Unbelievably, I recovered my physical and mental health. I didn’t do it on my own. It took support from multiple sources before I could haul myself out of that mental and physical abyss.Now, when I recall my healing process, I realize that nature showed me the path up those steep walls. Without its championing me, I would still be home, in my room, perpetuating my personal world of misery.
There was a window in one of the offices I went to for treatment that I constantly gazed out of. Outside of this window was a bird feeder, and on that bird feeder were birds. During treatment, I lay on my back and watched those birds: cardinals, ravens, titmice, downy, hairy, andred-bellied woodpeckers – and European starlings, too – all flitting about, calling, cawing, and competing for food. You know, birds being birds.
This avian display was precisely what I needed. This energy, this primal life force, was exactly what Lyme disease had stolen from me. Over many months, the birds gradually restored my self-confidence and my will to live. Those birds reminded me of who I had been, and who I could become. I have a full life to live ahead of me! I believe in those birds on the birdfeeder, calling, cawing, and competing for food. And because of them, I once again believe in myself.
Make Room for Silence, Hannah Kwasman
Classrooms, work places, city streets, and restaurants are filled with noise. The clicking of a pen, the ticking of a clock, out of tune brakes screeching to a halt, and forks clanking on plates make up the noise that people are accustomed to in every day life. Distractions come from every direction as sound upon sound is layered on top of one another.

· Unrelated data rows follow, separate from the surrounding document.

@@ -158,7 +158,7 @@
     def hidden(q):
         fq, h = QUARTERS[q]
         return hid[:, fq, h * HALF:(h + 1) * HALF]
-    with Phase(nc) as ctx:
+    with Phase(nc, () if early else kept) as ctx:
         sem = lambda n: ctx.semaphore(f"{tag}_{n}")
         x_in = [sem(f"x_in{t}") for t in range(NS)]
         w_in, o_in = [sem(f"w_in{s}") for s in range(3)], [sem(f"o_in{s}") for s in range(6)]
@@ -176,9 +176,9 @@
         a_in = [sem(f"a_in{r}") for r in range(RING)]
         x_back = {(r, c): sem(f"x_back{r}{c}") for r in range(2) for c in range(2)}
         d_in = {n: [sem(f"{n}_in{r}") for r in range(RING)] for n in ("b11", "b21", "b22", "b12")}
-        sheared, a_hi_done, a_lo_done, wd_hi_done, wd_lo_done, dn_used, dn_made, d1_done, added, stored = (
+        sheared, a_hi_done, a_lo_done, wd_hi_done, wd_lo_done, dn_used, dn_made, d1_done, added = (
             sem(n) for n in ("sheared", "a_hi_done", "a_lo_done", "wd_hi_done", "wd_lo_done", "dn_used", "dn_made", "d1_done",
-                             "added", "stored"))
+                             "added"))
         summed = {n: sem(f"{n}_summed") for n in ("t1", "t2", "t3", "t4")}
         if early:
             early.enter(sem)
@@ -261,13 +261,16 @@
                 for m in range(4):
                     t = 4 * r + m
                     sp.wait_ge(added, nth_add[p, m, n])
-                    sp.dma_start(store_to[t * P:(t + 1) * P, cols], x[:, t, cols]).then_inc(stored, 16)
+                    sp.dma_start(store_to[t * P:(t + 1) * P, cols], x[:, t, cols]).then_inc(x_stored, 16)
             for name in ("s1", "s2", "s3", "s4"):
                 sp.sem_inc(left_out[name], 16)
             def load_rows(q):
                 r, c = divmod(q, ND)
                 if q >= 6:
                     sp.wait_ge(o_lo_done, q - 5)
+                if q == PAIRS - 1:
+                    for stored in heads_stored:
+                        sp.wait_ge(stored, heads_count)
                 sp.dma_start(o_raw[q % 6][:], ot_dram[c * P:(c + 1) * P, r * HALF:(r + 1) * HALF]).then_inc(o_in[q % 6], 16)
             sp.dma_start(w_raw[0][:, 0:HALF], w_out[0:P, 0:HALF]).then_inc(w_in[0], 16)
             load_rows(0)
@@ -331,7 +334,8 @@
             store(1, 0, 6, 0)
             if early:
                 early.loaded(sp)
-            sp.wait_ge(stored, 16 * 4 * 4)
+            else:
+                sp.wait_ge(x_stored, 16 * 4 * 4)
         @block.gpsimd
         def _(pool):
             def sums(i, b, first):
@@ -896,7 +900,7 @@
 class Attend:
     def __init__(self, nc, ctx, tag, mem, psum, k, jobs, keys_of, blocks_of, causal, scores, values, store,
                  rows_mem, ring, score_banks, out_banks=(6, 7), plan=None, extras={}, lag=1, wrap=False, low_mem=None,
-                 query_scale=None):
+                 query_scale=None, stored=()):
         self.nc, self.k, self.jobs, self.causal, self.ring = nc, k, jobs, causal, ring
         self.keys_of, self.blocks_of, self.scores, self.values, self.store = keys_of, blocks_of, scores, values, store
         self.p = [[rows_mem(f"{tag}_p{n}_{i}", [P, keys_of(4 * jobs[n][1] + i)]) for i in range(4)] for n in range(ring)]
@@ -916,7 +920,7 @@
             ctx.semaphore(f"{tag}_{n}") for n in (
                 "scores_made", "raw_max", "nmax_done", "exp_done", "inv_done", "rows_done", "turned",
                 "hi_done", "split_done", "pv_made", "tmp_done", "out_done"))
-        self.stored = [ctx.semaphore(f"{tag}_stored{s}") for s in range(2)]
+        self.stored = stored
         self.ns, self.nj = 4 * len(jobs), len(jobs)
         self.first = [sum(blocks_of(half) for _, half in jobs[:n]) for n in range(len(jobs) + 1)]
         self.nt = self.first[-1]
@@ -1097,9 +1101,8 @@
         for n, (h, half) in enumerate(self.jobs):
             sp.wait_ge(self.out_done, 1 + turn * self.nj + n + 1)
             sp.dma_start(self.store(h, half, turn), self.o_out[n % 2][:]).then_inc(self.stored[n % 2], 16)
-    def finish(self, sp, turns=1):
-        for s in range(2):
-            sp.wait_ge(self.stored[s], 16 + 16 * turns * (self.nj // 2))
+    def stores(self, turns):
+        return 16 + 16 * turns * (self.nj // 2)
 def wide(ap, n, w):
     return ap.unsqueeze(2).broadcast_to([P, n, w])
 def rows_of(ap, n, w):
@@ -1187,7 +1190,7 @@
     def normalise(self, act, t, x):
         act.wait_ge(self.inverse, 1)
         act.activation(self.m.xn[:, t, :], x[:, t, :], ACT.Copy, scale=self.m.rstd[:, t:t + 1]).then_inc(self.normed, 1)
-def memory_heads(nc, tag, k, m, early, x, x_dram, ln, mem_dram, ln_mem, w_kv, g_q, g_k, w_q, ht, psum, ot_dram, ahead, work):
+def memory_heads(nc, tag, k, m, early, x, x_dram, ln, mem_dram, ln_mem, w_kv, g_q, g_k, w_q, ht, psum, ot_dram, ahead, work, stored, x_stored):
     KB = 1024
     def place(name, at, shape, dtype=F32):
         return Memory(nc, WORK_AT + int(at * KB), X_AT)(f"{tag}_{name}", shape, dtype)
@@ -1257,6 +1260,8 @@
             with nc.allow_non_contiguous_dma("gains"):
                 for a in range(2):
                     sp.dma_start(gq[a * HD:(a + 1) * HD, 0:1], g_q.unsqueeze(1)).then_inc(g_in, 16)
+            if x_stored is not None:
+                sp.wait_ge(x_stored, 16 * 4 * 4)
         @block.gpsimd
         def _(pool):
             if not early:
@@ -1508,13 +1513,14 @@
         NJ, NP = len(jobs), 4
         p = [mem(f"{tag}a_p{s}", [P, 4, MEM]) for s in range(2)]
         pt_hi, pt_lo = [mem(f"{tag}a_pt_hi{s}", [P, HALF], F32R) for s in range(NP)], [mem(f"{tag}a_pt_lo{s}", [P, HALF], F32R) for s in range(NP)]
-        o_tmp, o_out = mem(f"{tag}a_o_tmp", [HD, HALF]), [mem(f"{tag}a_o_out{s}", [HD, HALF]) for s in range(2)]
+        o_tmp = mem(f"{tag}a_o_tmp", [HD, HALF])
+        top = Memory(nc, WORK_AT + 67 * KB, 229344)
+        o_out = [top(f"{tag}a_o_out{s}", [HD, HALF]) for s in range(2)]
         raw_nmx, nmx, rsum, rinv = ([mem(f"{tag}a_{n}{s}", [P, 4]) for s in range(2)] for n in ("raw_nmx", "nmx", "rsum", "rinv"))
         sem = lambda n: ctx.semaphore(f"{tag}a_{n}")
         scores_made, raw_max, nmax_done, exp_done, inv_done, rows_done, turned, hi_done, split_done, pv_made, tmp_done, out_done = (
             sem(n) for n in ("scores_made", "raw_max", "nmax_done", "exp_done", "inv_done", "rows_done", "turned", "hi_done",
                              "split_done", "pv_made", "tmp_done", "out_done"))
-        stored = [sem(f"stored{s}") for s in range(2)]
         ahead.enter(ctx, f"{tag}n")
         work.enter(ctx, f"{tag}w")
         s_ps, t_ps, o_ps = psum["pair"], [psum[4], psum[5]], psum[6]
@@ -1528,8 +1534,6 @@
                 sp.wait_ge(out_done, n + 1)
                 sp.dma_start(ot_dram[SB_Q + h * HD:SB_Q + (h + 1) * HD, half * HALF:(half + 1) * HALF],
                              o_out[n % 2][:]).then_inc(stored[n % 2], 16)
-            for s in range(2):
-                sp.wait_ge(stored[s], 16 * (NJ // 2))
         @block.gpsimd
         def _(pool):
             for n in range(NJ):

The noise of the fan barely drones out the noise of your neighbor’s dog, which is only interrupted by the buzzing of your phone on the table and the notification noise of an outgoing email. To focus solely on one task is nearly impossible in today’s day in age. I believe in silence.
The muffled sound after a recent snowfall. The sound of my footsteps beating against the forest trail. The sound of a paddle dipping just beneath the surface of a still lake. This is my escape from the noise of every day life. The outdoors; time spent in nature. A time spent away from the constant clicking, ticking, beeping and screeching that is so hard not to hear.
I have always been the quiet one in my family. Perhaps it is because I like sitting aside listening to and observing others, or perhaps it is because I’ve always had my older brother absorbing the spot light. Maybe it is because I have found that my most meaningful experiences have been ones where the ringing of a phone or the honking of a horn does not interrupt my thoughts. Although absolute silence does not exist, quiet spaces are essential in absorbing experience and learning from one’s surroundings. Silence gives perspective. It gives room not only for observations and critical thinking, but also for meditation and random ponderings. It gives room for me.
Whether I decide to wake up early on a weekend and get first tracks on the mountain, or simply choose to go for a run through the woods, my time spent in nature is my time to be silent. I opt out of being “plugged-in” and leave my headphones at home. The sound of ripping through powder, my footsteps on the trail, and my own laborious breathing are the only soundtrack I need. In a world filled with noise, I make room for silence.